Stored items:
##############################

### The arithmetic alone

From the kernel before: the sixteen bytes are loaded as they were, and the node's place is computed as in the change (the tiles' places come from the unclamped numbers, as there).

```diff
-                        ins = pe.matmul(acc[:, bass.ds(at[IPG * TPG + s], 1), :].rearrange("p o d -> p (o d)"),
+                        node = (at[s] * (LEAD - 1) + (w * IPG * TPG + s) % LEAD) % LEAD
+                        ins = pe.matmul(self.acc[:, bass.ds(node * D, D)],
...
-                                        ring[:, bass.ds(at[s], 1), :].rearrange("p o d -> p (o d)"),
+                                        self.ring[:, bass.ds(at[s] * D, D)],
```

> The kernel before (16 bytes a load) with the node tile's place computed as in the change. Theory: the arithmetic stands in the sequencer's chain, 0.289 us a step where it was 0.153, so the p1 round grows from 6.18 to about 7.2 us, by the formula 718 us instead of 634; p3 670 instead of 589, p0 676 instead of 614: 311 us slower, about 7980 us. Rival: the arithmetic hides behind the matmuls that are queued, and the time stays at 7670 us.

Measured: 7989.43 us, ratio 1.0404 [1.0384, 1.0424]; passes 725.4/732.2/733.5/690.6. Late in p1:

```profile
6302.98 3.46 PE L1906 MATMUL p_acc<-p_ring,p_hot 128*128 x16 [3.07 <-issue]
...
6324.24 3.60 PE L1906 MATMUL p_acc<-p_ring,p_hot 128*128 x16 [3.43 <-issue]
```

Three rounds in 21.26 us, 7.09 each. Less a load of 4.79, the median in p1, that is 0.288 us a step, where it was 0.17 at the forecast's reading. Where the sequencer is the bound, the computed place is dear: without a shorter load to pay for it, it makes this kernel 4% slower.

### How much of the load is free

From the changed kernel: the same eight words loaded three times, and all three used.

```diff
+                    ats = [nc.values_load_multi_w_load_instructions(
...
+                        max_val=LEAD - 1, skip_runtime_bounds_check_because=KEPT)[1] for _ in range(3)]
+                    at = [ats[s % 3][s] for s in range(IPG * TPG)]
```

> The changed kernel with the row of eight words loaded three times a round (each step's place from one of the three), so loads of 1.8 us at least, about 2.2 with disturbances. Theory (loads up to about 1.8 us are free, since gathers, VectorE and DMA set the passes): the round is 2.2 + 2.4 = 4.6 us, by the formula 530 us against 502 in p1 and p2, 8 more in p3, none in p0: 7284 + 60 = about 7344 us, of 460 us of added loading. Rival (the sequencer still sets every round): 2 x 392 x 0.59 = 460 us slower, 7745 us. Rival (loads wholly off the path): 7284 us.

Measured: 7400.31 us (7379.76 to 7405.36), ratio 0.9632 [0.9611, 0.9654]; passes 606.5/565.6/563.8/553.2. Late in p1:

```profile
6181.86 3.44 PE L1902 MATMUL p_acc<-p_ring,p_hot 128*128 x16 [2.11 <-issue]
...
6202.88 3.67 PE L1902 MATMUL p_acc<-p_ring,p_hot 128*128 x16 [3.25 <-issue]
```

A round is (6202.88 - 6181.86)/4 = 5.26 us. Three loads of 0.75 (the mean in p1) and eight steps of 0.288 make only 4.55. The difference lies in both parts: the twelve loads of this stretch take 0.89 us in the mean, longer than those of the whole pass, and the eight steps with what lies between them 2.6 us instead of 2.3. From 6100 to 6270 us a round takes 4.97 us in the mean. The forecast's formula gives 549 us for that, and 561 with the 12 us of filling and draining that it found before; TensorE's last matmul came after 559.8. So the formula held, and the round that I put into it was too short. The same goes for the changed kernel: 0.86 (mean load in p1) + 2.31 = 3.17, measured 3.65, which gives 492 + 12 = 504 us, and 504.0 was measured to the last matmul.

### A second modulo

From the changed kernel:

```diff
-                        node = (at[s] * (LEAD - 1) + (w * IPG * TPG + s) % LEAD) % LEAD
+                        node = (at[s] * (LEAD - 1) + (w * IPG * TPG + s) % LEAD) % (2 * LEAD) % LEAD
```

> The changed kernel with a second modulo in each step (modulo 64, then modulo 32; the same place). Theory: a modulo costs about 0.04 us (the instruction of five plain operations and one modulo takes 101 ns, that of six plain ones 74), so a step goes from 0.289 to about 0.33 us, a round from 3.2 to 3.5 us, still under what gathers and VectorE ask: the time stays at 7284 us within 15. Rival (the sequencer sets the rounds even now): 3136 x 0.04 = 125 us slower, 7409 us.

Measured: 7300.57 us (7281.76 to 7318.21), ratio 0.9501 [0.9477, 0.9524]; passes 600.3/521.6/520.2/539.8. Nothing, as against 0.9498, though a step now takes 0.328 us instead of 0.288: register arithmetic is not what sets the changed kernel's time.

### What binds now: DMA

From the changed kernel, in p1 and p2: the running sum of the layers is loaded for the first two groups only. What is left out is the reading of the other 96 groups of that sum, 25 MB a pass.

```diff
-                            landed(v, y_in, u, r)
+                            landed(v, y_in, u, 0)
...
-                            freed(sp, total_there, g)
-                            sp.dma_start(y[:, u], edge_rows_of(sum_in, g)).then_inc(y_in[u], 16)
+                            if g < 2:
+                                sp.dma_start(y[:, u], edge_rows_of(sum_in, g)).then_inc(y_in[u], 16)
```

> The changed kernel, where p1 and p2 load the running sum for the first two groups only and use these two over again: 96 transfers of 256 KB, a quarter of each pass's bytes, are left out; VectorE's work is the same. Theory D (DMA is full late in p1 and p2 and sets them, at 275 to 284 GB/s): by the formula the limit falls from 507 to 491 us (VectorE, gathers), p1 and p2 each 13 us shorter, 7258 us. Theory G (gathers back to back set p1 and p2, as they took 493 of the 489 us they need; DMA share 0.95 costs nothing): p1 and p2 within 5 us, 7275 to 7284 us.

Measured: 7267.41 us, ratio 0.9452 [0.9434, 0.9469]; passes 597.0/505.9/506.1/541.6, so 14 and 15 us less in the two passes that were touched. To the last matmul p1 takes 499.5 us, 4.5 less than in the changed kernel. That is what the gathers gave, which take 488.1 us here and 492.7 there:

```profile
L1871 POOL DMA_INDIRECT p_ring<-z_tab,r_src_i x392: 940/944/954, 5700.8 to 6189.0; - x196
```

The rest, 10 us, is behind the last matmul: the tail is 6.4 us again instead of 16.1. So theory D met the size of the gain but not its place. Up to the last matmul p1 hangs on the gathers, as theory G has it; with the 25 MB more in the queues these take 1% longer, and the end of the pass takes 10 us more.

##############################

**Exercise prompt:**
All of the lines above that carry the string "more" need to be found and copied.

**Exercise result:**
> The changed kernel with the row of eight words loaded three times a round (each step's place from one of the three), so loads of 1.8 us at least, about 2.2 with disturbances. Theory (loads up to about 1.8 us are free, since gathers, VectorE and DMA set the passes): the round is 2.2 + 2.4 = 4.6 us, by the formula 530 us against 502 in p1 and p2, 8 more in p3, none in p0: 7284 + 60 = about 7344 us, of 460 us of added loading. Rival (the sequencer still sets every round): 2 x 392 x 0.59 = 460 us slower, 7745 us. Rival (loads wholly off the path): 7284 us.
The rest, 10 us, is behind the last matmul: the tail is 6.4 us again instead of 16.1. So theory D met the size of the gain but not its place. Up to the last matmul p1 hangs on the gathers, as theory G has it; with the 25 MB more in the queues these take 1% longer, and the end of the pass takes 10 us more.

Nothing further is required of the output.